白く細い、まるで子どものような華奢な手首。


「は? なんだこれ……」


 言葉が自然と口から零れる。

 そして一気に混乱が一気に押し寄せた。


「うわっ!」


 得体のしれない恐怖が心を覆い尽くす。

 慌てて部屋を見渡し、隅にあった大きな鏡によろめきながら飛びついた。



 金縁の枠に囲まれた全身鏡に映ったのは、金色の髪と深い青の瞳を持つ少年だ。



 10歳くらいだろうか。整った顔立ちだが、眉間に皺が寄り、どこか冷たく、気難しい印象を与える少年が、鏡の中から自分を見つめ返している。


「……マジかよ」


 目をこすり、何度も鏡を見つめるが、気難しそうな美形の少年の姿は消えない。


「……っ」


 まだ頭はぼんやりとしているが、流石に自分の顔を見間違えるほどボケてはいない。

 一体何がどうなって――。


 ――ズキリ、と頭痛が再び襲いかかった。

 途端に、ぐにゃりと視界が歪む。


 その刹那、脳裏をよぎったのは――ゲーム画面。コントローラーを握る手。そして画面が真っ白になるほどの、眩しい光。


 確か、とある大作RPGシリーズの三部作目。


 そんなゲームを毎晩徹夜でプレイしてたのは覚えてる。

 クリア後のセーブで画面が暗転して……そこで記憶は途切れていた。


「今のは……」


 それは明らかに俺の記憶だった。

 明らかに寝落ちしたであろう最後。



 つまり……これは夢か?

 ゲームのし過ぎで夢にまでそれっぽい光景がリアルに出てきてしまったとかいう。



 ……いや、違うな。

 この頭を貫く痛みも、鼻を刺す薬草の香りも、窓の外でさえずる鳥の声――全てが鮮明すぎる。

 これを夢だと思い込むのは流石に無理があるだろう。



 顔を上げて鏡の中の少年と再び目を合わせる。


 だとすると――。


「まさか……転生? いや、そんなバカな話……」


 ふと思いついたのが、そんな馬鹿げた話だ。

 あり得ないと首を振りつつ、俺は鏡の中の少年を見つめながら、嫌な予感が胸を締め付けていた。

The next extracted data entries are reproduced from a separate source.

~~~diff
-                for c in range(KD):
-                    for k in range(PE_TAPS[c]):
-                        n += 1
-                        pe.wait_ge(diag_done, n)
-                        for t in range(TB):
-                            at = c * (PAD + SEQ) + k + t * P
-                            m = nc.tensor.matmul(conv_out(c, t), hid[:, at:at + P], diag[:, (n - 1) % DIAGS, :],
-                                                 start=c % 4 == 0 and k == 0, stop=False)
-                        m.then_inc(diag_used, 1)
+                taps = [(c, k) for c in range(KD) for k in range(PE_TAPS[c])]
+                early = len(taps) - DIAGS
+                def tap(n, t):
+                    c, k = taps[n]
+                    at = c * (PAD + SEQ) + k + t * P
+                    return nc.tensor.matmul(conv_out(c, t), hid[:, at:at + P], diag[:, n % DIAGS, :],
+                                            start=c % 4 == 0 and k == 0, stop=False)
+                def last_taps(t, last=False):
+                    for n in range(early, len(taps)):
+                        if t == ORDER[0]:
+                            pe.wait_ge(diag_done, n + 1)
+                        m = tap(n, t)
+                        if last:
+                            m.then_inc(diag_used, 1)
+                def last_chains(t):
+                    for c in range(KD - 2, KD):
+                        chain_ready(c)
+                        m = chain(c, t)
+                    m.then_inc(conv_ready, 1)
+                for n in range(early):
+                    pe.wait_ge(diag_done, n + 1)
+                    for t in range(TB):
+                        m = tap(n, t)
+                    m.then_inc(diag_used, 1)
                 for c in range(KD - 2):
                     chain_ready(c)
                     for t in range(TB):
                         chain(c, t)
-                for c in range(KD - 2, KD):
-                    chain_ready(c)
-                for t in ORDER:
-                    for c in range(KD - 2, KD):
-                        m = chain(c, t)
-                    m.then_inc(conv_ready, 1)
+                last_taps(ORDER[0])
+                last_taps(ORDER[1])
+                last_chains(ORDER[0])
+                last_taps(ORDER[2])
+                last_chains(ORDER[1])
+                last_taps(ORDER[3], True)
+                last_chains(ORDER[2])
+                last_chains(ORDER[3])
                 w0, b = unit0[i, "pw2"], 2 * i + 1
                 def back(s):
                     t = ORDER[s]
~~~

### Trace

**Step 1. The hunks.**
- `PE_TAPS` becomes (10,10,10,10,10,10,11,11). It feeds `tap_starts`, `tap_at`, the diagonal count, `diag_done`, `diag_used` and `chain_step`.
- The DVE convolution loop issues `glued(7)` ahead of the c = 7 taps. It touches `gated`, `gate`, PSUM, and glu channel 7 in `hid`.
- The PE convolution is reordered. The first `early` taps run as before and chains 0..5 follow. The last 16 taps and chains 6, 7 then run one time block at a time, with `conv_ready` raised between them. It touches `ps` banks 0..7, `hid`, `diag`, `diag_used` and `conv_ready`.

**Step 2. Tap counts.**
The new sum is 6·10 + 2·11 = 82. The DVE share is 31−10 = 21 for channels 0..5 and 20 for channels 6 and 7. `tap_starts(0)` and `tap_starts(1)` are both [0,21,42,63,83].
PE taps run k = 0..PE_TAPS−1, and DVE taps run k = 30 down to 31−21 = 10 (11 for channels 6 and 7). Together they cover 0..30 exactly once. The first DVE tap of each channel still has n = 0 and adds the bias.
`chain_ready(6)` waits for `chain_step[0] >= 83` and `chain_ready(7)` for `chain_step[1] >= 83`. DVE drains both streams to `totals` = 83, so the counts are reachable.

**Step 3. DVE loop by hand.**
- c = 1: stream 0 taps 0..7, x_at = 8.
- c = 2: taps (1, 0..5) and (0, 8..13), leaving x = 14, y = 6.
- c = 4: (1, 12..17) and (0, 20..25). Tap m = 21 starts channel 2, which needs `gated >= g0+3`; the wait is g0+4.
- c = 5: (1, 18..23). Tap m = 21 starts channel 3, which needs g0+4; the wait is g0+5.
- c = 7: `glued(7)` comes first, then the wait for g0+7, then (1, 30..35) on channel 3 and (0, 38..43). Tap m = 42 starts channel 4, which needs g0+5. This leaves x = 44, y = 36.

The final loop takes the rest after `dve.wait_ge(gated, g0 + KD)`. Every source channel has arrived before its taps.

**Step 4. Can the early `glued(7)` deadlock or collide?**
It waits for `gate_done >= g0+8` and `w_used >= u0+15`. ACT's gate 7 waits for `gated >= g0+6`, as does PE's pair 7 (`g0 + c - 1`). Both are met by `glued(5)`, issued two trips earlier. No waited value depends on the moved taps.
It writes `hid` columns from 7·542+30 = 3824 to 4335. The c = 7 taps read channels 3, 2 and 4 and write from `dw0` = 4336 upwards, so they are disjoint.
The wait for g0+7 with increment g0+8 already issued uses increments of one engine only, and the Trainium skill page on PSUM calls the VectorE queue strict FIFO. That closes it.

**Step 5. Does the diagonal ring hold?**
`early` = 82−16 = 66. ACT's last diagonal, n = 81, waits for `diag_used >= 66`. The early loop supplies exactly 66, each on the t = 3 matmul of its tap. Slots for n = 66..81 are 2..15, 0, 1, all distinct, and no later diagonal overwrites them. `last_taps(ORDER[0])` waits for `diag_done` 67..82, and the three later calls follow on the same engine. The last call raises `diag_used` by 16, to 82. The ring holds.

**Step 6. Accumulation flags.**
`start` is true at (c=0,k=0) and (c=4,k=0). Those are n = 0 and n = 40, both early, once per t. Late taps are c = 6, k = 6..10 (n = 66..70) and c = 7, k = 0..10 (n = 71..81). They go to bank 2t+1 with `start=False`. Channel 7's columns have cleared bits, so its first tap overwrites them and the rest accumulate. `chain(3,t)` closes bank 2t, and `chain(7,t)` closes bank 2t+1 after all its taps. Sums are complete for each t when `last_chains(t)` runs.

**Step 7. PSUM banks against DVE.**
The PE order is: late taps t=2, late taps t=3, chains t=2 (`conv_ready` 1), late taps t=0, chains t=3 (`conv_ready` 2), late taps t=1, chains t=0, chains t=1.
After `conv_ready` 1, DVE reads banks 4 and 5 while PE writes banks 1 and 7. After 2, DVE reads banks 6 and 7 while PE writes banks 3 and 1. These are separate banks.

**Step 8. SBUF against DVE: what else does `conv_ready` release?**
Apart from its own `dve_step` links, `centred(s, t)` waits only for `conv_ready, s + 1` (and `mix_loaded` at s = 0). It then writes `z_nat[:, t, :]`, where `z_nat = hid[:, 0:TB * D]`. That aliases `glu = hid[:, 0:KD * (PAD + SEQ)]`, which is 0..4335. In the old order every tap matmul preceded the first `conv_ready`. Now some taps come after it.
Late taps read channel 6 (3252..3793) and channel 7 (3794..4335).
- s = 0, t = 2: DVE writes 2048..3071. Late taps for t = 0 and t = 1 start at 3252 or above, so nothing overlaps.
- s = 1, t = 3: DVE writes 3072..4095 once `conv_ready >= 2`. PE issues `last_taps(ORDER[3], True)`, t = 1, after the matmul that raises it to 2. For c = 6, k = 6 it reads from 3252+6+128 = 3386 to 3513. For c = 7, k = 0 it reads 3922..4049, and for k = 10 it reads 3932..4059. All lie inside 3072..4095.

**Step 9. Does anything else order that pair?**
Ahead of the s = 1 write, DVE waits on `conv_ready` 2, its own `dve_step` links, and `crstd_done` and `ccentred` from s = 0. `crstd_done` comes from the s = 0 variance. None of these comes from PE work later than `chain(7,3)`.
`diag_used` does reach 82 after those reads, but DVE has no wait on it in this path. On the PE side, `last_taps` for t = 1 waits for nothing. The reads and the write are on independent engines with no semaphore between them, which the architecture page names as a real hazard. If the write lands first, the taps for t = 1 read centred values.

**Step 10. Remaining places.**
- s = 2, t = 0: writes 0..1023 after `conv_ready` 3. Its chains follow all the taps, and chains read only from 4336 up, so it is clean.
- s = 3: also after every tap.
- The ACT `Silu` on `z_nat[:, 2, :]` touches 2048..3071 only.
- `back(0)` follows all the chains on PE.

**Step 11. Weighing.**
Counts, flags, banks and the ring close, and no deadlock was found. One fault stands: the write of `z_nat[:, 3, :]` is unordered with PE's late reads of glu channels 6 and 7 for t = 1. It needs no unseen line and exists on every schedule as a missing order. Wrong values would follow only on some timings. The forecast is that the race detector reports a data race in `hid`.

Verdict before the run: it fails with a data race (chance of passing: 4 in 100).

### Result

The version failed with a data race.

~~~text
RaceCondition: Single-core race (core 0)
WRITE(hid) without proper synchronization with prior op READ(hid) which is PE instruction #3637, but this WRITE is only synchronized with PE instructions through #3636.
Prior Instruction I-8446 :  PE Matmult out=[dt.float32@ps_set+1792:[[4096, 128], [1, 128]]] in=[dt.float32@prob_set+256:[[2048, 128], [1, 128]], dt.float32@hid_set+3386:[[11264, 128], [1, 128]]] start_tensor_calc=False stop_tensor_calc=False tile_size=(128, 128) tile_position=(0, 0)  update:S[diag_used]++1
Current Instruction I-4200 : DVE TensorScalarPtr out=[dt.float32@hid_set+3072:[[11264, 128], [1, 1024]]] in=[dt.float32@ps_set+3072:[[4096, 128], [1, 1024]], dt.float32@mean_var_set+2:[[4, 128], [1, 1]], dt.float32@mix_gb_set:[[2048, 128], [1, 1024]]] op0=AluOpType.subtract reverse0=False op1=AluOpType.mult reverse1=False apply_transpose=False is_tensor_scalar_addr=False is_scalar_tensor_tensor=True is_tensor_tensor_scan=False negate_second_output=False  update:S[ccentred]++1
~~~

 この金髪、青い瞳、貴族っぽい部屋……どこかで見た覚えがあったのだ。

 だが、未だ混濁する記憶の糸が、上手く手繰り寄せられない。


 もどかしい気持ちでベッド脇を歩きながら視線を彷徨わせていると、壁のタペストリーが目に留まった。


 立派なもので、王冠を模した王家の紋章と、その周囲を囲むように配置された4つの紋章。

 そのうちの1つ——盾と剣が交差した意匠が、記憶の奥底を激しく刺激した。


「フォルテス家……!」

 

 全身の血が逆流する感覚。


 フォルテス家――ゲーム内で軍部を司る公爵家だ。代々、剛勇な騎士を輩出する名門中の名門。

 騎士団を率いる彼らは、ストーリーでも頼りになる存在として、幾度となく主人公たちの助けとなる。

 ……ただ一人、その輝かしい歴史に泥を塗る“汚点”を除いては。


 ――アラン・フォルテス。


 「無能貴族」と呼ばれ、わがまま放題で戦闘能力は皆無。

 頻繁に主人公たちの前に現れては邪魔をする、典型的な“かませ犬”キャラだ。

 プレイヤーからは「邪魔者」「無能」「消えろ」などと散々な言われようで、不動の嫌われキャラの地位を確立していた存在。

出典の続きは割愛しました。